At the 2004 Olympic Games, she finished 5th in the demonstration sport of Women's 800m wheelchair. She also participated in the 2004 Summer Paralympics, where she won gold in the 800 m, bronze in the 5000 m, and another bronze in the marathon. She was also a member of the 2008 USA Paralympic team in Beijing. Blauwet was named a member of the 2002 USA Today All-USA Academic Team and has been nominated for the ESPY Award, the Laureus World Sports Award, and Women's Sports Foundation Athlete of the Year.

==Medical career==
Blauwet attended Stanford University School of Medicine, graduating in 2009. She completed an internship in internal medicine at Brigham and Women's Hospital in 2010 and a residency in PM&R in 2013 at Spaulding Rehabilitation Hospital/Harvard Medical School, where she served as Chief Resident. She completed a fellowship in sports medicine at the Rehabilitation Institute of Chicago in 2014. She is currently associate professor of PM&R at Harvard Medical School and an Attending Physician at Brigham and Women's Hospital and Spaulding Rehabilitation Hospital, where she specializes in sports medicine.

She has published numerous scientific papers focusing on sports medicine, adaptive sports and exercise, and women in medicine. She was the recipient of the Harold Amos Diversity Award from Harvard Medical School in 2016, which recognized her excellence in promoting research and clinical care for athletes with disabilities as well as promoting opportunities for faculty and trainees with disabilities. She was awarded an Honorary Doctor of Humane Letters degree from Emerson College during their 135th Commencement Ceremony in 2015 and was named by the Boston Chamber of Commerce as one of Boston's Ten Outstanding Young Leaders in 2016.

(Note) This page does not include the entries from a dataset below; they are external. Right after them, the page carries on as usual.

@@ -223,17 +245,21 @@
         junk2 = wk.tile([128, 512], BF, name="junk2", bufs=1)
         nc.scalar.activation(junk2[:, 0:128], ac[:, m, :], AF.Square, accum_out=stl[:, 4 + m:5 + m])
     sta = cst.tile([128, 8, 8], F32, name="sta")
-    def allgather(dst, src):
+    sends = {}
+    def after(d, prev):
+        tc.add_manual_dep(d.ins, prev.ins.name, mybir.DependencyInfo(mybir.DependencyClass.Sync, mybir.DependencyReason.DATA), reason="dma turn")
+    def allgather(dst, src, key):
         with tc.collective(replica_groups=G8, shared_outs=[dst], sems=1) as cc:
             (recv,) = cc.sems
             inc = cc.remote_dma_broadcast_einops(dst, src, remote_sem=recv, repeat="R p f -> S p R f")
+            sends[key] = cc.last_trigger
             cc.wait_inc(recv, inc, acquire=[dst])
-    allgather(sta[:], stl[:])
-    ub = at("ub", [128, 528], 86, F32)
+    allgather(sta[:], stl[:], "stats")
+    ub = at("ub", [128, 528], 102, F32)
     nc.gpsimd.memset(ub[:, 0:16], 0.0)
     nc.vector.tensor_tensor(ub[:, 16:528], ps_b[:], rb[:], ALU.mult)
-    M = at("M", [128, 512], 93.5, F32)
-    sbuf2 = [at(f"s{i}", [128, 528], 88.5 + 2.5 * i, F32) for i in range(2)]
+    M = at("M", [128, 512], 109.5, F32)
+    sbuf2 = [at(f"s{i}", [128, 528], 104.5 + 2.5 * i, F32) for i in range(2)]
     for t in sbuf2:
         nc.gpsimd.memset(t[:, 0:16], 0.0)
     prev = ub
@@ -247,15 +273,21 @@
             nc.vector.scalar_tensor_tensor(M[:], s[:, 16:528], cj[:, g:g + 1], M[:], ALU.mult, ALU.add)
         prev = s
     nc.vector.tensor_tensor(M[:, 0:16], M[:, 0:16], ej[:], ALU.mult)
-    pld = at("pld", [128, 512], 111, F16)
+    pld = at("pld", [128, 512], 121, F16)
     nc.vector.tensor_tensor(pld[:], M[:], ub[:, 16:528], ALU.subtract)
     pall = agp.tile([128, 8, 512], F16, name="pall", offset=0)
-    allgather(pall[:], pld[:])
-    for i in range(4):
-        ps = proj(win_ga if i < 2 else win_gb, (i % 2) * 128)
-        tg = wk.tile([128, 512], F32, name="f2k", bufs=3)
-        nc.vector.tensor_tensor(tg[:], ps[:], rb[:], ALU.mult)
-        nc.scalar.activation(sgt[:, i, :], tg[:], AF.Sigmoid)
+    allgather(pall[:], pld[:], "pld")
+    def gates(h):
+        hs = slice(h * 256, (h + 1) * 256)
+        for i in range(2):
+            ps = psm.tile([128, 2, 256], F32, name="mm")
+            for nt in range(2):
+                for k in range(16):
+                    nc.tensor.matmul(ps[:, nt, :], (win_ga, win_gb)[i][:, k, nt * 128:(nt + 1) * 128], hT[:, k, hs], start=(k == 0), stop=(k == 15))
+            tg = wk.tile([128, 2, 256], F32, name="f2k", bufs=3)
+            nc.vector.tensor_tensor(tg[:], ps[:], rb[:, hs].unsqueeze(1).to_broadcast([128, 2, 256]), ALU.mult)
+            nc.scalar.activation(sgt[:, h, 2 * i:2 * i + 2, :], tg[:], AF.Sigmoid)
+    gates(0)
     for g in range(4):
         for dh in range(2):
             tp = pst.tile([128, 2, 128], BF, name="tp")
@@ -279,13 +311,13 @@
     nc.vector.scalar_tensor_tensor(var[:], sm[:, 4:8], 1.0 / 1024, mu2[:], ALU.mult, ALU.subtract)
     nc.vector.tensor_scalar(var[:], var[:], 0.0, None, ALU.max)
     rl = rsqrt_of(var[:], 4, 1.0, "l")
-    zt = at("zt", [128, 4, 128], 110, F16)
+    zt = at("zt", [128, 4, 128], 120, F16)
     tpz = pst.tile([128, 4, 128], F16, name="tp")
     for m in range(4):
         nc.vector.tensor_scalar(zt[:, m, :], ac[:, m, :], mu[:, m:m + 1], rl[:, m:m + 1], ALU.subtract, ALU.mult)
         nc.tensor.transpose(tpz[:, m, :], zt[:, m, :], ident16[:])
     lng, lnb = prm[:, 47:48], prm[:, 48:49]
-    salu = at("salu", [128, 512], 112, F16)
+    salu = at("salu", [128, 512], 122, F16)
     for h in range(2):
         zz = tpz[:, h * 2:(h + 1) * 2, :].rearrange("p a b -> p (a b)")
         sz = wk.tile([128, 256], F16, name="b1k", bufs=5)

Blauwet has taken on many leadership and advocacy roles, focusing on promoting physical activity and a healthy lifestyle for individuals with disabilities. She currently serves as Chairperson of the International Paralympic Committee's Medical Commission, is on the board of directors for the United States Olympic Committee as well as the International Olympic Committee Medical and Scientific Commission, and serves as the Disability Access and Awareness Director for Spaulding Rehabilitation Network. She previously served on the board of directors of the United States Anti-Doping Agency, the Neilsen Foundation Quality of Life Grant Review Board, and was a member of the Boston 2024 Olympic Bid Committee. She spoke on the floor of the United Nations in 2015 for the UN International Day of Sport for Development and Peace and was keynote speaker at the Boston celebration of the 25th Anniversary of the Americans with Disabilities Act. She traveled to Ethiopia and Angola in 2006 with the Vietnam Veterans of America Foundation Sports for Life program, where she helped to educate communities on the rights of individuals with disabilities as well as establish sustainable sports programs. She remains an advocate for individuals with disabilities through lectures, interviews and commercials. In 2025, she was named in Forbes' Accessibility 100 as a leader who has significantly impacted global accessibility. She was selected for using her platform and education to increase participation in physical activity for people suffering from disabilities.